This has to do with Remark 8.14 (b) on page 75 of Analysis I by Amann and Escher.
I am not defining all the notation used because I'm trying to keep the length of this post manageable.
Excerpt from text:
This excerpt provides some additional context as well as including Remark 8.14 (b).
Discussion:
I am a bit confused regarding the proof of Remark 8.14 (b). It seems that the function defined in Remark 8.14 (b) is automatically a ring homomorphism because of how it's defined. (I'm referring to the fact that $(p + q)(x) = p(x) + q(x)$ and similarly for the multiplication.)

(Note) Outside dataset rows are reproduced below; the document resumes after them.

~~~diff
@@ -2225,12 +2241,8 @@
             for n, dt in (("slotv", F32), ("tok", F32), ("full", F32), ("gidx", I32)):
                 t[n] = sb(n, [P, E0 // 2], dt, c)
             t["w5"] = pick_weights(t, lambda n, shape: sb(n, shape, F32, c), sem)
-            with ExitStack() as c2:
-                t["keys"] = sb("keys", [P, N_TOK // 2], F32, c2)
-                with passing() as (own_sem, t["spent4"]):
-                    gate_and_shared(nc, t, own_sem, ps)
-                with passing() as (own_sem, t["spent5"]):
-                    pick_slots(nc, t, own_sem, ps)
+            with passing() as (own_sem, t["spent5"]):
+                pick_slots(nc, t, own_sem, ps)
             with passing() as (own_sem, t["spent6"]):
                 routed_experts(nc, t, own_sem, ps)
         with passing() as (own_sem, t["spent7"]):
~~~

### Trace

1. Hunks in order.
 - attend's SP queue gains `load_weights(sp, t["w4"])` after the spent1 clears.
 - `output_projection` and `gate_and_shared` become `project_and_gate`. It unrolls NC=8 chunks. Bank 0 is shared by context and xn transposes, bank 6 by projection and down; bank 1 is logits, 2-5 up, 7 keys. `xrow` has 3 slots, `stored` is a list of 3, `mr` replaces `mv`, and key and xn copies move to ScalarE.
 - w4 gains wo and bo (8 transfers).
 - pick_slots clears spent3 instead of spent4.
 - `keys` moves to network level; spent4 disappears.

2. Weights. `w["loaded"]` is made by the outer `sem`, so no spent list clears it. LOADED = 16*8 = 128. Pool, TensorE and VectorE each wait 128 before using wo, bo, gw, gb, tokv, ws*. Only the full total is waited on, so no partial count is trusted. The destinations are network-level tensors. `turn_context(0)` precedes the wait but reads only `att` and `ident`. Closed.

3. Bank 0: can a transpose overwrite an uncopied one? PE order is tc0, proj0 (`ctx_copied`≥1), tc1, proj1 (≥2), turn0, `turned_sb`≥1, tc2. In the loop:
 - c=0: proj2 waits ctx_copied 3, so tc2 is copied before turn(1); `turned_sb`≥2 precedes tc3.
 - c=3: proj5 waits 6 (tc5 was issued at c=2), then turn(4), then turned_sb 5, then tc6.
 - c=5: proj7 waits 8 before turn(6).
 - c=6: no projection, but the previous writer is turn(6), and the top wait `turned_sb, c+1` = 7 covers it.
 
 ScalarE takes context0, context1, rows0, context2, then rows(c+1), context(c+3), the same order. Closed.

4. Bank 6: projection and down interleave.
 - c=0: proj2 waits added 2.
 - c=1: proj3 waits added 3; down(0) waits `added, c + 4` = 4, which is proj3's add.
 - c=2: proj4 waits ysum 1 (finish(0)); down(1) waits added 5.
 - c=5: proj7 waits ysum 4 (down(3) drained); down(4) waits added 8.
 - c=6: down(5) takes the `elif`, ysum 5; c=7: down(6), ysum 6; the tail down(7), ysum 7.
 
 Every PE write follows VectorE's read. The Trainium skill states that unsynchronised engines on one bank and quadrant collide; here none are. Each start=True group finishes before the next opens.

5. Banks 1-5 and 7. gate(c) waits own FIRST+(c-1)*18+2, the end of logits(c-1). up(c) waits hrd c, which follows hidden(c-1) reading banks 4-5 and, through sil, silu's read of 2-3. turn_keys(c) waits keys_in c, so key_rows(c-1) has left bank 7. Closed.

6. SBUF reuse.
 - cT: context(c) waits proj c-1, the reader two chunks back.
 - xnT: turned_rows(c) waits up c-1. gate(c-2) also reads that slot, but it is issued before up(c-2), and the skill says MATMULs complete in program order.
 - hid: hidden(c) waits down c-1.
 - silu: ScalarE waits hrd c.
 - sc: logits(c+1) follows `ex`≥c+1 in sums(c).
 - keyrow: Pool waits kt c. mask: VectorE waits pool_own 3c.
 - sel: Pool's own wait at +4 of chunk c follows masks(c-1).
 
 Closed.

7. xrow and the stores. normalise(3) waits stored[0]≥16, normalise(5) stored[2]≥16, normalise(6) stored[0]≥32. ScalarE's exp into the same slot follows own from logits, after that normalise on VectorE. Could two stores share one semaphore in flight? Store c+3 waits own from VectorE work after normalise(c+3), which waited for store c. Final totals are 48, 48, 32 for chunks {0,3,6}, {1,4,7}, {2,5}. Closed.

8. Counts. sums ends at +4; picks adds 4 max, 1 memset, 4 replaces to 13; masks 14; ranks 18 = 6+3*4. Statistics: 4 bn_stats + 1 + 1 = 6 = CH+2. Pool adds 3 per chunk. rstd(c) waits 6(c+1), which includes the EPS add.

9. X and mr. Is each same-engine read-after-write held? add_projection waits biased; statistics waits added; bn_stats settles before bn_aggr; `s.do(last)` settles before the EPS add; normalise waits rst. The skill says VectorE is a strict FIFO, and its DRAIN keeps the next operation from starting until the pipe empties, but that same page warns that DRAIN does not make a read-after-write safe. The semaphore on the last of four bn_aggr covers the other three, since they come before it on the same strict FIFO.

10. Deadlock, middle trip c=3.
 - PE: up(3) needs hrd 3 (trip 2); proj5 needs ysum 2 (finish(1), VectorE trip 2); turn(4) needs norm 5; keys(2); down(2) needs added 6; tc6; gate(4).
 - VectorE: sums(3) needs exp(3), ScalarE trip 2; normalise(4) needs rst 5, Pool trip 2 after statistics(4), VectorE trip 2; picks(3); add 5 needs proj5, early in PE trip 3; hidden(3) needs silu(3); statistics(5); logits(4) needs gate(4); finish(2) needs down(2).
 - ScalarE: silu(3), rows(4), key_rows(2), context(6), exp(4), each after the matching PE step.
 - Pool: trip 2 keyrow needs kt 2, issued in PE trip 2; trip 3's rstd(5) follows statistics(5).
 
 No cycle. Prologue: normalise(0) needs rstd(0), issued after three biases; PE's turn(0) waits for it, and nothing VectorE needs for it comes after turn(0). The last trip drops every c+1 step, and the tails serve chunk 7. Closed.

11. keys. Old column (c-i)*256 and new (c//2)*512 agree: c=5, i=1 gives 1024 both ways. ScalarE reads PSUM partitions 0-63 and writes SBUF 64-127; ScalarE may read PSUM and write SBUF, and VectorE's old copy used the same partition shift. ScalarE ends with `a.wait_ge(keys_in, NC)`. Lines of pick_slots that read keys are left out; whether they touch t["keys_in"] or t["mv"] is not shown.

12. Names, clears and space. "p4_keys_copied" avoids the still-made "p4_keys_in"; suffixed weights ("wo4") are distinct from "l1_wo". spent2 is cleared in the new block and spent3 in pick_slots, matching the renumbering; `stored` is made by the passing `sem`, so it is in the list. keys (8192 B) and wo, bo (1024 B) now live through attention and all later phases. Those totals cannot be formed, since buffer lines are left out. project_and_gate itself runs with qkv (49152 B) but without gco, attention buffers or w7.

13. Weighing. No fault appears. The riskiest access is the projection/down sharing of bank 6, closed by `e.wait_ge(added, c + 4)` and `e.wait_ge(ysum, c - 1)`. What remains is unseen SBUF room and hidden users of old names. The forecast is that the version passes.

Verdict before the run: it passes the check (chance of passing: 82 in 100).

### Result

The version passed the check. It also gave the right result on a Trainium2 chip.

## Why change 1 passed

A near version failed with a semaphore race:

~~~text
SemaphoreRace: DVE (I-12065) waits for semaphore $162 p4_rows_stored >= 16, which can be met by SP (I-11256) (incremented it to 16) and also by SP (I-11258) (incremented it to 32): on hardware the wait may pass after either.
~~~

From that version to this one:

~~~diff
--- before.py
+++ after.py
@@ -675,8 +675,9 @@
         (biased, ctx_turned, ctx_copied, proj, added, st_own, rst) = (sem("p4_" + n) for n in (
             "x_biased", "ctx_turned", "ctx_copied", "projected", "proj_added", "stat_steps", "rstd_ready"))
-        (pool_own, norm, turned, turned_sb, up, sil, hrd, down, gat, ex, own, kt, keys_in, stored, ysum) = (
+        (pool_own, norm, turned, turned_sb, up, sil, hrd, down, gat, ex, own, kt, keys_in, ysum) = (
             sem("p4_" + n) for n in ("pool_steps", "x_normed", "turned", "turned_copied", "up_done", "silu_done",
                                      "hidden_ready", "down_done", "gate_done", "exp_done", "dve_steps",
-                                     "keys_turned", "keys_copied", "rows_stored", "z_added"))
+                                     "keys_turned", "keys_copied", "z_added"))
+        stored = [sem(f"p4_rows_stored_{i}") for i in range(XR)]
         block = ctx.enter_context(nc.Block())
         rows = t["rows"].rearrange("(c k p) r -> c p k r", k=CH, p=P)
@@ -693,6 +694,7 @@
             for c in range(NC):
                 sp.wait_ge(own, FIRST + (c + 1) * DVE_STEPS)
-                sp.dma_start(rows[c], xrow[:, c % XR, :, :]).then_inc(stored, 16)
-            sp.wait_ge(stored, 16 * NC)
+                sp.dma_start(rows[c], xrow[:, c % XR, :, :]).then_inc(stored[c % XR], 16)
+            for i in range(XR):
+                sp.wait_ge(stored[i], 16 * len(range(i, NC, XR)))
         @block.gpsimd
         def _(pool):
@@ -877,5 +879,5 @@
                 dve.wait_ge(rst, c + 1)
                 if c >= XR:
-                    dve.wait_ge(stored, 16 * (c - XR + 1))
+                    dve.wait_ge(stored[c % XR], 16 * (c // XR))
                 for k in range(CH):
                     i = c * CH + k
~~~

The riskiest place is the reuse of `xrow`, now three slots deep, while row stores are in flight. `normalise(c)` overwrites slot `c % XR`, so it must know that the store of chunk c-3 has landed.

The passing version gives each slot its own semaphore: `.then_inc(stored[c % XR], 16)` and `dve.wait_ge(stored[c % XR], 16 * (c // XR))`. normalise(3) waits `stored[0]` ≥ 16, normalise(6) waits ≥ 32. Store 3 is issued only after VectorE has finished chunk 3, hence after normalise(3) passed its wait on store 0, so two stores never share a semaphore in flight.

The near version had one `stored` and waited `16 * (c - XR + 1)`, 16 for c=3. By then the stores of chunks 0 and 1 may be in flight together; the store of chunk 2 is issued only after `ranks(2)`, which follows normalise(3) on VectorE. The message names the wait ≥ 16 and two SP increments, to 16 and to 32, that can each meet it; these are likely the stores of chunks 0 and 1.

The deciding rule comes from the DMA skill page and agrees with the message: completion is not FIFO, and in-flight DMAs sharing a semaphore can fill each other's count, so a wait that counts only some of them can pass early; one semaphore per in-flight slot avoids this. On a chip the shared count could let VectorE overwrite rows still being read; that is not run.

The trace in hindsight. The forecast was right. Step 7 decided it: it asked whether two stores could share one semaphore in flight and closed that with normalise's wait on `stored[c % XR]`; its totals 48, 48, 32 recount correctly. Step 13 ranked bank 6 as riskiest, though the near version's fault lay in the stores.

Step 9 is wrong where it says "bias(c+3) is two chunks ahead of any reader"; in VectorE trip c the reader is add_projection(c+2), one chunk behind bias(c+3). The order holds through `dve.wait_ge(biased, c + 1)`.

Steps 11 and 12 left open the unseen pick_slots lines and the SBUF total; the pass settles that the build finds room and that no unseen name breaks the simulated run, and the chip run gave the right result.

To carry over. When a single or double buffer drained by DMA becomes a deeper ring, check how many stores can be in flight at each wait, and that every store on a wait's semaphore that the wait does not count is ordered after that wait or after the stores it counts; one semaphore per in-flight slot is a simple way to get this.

What's especially confusing is justifying why the homomorphism sends $1_{R[X]}$ to $1_{R^R}$. It is my understanding (which seems to be corroborated on page 72) that $1_{R[X]}$ is the formal power series with $1_R$ in the first position and $0_R$ in all other positions. This may be written as $X^0$. The text says that $X^0$ is unity in $R [[ X ]]$ (the formal power series ring) so as far as I know $X^0$ is also unity in $R[X]$ (the polynomial ring).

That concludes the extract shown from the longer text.